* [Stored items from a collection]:
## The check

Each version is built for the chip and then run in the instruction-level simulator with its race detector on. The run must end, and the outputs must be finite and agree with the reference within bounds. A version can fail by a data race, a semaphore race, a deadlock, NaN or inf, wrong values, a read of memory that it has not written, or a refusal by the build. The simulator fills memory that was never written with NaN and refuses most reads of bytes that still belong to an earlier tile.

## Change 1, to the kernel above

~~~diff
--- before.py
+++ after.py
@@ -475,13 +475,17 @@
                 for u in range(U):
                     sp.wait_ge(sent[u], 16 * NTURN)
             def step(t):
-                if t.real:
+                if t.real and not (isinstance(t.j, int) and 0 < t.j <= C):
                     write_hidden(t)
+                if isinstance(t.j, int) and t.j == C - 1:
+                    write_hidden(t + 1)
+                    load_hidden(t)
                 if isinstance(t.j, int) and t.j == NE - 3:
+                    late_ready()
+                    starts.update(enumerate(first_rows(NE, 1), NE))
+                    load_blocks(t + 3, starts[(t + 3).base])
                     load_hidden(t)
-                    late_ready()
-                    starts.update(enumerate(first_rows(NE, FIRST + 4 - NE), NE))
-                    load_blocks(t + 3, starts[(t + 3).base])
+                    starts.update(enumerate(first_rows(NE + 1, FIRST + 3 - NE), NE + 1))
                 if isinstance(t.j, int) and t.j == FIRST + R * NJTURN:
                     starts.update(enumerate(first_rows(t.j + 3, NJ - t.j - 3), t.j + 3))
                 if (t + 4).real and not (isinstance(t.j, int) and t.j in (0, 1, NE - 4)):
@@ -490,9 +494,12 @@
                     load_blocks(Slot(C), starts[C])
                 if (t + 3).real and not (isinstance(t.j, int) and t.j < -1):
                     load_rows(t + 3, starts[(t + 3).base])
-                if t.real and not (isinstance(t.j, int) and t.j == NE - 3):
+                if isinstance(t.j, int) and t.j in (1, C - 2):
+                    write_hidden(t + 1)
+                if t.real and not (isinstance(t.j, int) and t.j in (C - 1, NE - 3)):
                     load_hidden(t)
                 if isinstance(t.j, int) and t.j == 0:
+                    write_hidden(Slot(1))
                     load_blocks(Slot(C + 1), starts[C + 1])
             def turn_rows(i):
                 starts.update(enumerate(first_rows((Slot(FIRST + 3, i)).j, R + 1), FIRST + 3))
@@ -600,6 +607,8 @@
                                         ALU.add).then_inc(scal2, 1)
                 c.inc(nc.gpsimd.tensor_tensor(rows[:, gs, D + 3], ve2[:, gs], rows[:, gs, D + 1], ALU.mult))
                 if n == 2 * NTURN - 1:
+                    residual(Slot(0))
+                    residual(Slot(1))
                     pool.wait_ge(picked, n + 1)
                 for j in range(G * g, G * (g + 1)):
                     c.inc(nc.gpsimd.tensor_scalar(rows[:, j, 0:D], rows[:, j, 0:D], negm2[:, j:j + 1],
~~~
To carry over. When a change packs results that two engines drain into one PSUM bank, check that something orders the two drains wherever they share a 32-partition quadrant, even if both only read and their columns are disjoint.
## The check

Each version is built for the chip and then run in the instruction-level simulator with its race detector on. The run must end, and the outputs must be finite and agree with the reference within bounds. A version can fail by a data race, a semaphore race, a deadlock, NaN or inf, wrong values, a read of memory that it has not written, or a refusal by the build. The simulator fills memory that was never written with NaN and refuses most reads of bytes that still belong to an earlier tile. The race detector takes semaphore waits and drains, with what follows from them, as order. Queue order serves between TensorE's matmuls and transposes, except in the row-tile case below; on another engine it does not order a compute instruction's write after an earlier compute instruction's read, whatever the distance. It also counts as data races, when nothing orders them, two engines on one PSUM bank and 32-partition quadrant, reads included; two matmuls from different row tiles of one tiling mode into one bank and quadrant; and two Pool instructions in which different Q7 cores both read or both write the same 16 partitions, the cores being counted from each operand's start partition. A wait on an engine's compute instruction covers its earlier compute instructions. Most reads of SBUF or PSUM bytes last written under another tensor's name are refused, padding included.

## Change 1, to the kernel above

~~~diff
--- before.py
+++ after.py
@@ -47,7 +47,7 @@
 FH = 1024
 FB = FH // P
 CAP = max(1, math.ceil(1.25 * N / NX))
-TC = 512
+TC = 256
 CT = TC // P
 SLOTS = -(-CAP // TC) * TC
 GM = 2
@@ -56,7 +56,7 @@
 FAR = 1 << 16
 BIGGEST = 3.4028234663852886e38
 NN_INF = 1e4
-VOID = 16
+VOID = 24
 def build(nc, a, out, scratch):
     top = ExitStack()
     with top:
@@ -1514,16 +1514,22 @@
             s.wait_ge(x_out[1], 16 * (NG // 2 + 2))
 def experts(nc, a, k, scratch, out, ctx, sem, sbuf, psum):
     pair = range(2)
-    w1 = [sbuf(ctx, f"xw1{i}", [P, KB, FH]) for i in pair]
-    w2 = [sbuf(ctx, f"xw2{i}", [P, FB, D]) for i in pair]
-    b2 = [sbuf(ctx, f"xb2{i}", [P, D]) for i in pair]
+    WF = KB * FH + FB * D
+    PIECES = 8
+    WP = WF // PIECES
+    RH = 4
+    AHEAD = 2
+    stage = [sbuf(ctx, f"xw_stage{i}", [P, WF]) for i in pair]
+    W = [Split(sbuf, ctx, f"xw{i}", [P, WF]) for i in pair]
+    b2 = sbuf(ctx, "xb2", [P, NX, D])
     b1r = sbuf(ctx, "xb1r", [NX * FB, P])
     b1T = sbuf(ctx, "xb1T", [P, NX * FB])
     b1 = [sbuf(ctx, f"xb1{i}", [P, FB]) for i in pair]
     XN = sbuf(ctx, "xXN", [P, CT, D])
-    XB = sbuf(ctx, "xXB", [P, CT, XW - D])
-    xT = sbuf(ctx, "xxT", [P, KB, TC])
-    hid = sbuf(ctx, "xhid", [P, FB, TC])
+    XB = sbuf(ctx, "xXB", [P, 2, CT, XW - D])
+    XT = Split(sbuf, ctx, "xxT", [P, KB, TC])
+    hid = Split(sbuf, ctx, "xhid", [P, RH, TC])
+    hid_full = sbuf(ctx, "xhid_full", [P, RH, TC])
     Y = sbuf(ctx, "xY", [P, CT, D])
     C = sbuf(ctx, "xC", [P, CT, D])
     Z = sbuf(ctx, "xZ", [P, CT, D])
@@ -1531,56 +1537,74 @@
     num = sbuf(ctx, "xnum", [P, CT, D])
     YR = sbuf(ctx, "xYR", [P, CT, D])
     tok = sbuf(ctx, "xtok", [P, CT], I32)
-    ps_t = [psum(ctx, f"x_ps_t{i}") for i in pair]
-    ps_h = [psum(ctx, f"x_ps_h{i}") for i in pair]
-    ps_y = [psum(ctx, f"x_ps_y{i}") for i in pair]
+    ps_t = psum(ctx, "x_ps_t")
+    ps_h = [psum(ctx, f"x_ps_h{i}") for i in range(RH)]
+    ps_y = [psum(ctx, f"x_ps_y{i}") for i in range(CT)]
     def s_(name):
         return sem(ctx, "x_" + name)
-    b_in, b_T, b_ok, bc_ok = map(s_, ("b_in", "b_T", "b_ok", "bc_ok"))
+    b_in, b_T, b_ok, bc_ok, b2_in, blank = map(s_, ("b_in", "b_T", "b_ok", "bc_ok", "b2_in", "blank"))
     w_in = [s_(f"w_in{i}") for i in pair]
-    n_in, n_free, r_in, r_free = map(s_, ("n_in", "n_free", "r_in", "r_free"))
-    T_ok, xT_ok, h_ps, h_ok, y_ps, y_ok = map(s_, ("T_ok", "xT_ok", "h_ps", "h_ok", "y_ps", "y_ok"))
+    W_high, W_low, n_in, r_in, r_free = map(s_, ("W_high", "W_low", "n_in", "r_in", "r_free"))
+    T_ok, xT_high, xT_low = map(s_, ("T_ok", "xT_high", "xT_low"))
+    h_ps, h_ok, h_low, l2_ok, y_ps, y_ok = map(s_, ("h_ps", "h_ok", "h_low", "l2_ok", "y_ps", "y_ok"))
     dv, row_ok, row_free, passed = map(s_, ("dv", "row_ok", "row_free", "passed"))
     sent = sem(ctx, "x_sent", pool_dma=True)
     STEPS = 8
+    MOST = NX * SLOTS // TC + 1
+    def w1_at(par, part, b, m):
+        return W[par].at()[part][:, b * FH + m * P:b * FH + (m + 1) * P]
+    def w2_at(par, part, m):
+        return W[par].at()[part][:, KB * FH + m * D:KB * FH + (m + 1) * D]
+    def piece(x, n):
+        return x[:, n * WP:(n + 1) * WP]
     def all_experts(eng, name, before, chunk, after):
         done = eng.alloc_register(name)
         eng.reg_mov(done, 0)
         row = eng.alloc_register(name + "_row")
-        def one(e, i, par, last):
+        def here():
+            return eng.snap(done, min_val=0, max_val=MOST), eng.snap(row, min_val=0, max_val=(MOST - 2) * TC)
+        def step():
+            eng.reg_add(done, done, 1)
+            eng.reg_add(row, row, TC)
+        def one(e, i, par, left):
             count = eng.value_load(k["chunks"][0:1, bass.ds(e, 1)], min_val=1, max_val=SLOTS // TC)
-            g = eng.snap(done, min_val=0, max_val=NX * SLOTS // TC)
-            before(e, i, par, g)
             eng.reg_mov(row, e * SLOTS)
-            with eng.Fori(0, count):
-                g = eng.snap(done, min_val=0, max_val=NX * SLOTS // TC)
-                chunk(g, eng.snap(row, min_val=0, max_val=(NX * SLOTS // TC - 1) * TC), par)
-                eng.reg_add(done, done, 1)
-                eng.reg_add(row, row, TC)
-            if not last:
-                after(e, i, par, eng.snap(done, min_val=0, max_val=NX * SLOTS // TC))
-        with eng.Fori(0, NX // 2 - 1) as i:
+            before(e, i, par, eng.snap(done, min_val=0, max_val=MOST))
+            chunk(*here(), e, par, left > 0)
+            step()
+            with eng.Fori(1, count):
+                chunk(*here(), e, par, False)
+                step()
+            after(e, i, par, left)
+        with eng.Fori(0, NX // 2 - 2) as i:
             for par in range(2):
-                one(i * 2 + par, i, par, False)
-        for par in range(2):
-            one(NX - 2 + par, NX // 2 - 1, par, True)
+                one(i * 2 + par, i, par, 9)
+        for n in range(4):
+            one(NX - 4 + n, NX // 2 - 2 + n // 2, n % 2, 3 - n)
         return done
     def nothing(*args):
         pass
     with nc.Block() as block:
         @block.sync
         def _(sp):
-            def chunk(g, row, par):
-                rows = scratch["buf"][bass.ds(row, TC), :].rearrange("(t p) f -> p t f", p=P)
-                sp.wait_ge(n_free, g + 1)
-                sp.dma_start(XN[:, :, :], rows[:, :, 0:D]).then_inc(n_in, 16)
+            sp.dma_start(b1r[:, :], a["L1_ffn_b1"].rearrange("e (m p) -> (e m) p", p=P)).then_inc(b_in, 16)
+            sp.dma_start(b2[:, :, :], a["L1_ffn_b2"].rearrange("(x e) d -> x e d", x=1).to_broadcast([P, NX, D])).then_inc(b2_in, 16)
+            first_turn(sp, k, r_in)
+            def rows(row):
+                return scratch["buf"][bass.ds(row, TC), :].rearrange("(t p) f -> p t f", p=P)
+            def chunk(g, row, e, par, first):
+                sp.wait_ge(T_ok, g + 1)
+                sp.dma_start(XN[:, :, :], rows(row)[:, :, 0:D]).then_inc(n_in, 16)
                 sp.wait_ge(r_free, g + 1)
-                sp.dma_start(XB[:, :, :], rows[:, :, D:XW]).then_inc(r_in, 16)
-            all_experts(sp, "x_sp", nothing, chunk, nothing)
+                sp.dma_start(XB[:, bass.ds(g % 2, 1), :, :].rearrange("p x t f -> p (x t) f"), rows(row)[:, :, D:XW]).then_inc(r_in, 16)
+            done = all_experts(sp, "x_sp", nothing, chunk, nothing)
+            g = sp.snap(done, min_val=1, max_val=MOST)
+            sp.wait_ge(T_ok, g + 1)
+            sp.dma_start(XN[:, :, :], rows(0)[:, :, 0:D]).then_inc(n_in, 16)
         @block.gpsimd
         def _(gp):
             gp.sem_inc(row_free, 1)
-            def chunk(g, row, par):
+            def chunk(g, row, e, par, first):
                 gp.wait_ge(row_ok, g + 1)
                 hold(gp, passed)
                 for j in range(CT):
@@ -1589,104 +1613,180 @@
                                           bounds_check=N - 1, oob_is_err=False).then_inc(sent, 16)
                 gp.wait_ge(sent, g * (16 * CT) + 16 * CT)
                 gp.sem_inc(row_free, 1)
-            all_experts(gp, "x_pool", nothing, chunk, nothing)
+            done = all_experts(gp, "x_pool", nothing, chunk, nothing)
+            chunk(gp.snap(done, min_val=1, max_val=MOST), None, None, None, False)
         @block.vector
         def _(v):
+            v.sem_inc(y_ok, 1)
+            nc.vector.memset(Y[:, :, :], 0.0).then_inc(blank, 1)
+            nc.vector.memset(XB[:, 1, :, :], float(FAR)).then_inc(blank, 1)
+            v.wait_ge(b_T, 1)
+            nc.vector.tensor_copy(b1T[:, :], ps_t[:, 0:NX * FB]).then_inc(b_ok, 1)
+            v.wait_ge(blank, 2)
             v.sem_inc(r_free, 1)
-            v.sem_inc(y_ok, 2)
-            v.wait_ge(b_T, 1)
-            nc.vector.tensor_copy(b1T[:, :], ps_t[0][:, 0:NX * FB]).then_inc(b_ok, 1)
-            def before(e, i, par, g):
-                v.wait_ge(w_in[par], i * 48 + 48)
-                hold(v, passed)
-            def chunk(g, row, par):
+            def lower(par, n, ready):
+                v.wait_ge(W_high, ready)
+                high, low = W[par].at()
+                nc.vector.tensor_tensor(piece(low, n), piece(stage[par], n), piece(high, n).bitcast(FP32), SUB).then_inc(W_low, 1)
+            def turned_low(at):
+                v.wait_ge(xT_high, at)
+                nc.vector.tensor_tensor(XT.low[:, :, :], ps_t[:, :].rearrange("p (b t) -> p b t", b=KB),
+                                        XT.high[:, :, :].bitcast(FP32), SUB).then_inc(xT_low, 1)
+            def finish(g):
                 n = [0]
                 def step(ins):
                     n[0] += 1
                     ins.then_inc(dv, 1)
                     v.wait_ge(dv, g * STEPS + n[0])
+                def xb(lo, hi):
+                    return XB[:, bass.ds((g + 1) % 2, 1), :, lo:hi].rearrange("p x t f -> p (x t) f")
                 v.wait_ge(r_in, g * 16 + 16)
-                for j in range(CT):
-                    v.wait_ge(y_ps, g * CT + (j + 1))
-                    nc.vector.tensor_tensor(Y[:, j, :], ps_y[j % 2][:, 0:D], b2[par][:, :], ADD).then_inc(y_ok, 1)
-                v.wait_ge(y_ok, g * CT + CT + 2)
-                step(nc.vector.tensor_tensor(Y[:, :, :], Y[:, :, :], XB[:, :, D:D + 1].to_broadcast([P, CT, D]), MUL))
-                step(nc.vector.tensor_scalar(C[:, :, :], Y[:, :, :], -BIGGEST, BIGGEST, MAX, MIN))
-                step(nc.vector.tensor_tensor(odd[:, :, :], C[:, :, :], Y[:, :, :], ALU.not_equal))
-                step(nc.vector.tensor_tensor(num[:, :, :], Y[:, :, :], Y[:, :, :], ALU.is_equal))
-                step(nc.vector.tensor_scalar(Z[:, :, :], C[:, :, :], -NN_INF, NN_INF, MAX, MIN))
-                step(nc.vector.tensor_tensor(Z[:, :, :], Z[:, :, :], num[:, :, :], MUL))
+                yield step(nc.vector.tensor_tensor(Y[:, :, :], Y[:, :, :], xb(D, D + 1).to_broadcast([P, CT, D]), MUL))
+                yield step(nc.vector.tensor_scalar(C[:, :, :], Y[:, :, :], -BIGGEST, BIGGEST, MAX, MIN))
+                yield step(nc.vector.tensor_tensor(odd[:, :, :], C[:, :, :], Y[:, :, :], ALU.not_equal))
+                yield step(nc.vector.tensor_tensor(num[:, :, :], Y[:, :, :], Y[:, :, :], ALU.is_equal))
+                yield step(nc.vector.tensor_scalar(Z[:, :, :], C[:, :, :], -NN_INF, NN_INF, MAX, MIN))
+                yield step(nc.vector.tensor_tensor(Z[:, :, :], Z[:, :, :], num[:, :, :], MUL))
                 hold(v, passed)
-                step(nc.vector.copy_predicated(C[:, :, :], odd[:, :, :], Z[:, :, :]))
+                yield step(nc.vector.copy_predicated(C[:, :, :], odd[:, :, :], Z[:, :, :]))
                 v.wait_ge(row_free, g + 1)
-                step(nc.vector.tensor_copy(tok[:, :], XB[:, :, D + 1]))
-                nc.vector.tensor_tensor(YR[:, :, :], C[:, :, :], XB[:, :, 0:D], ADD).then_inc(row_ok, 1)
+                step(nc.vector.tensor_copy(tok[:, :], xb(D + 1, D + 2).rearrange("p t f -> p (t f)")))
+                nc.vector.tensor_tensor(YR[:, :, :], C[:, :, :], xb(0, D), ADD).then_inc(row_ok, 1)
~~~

* [Problem details]:
Reproduce every line in the records above that contains the word "base".

* [Answer]:
+                    load_blocks(t + 3, starts[(t + 3).base])
-                    load_blocks(t + 3, starts[(t + 3).base])
                     load_rows(t + 3, starts[(t + 3).base])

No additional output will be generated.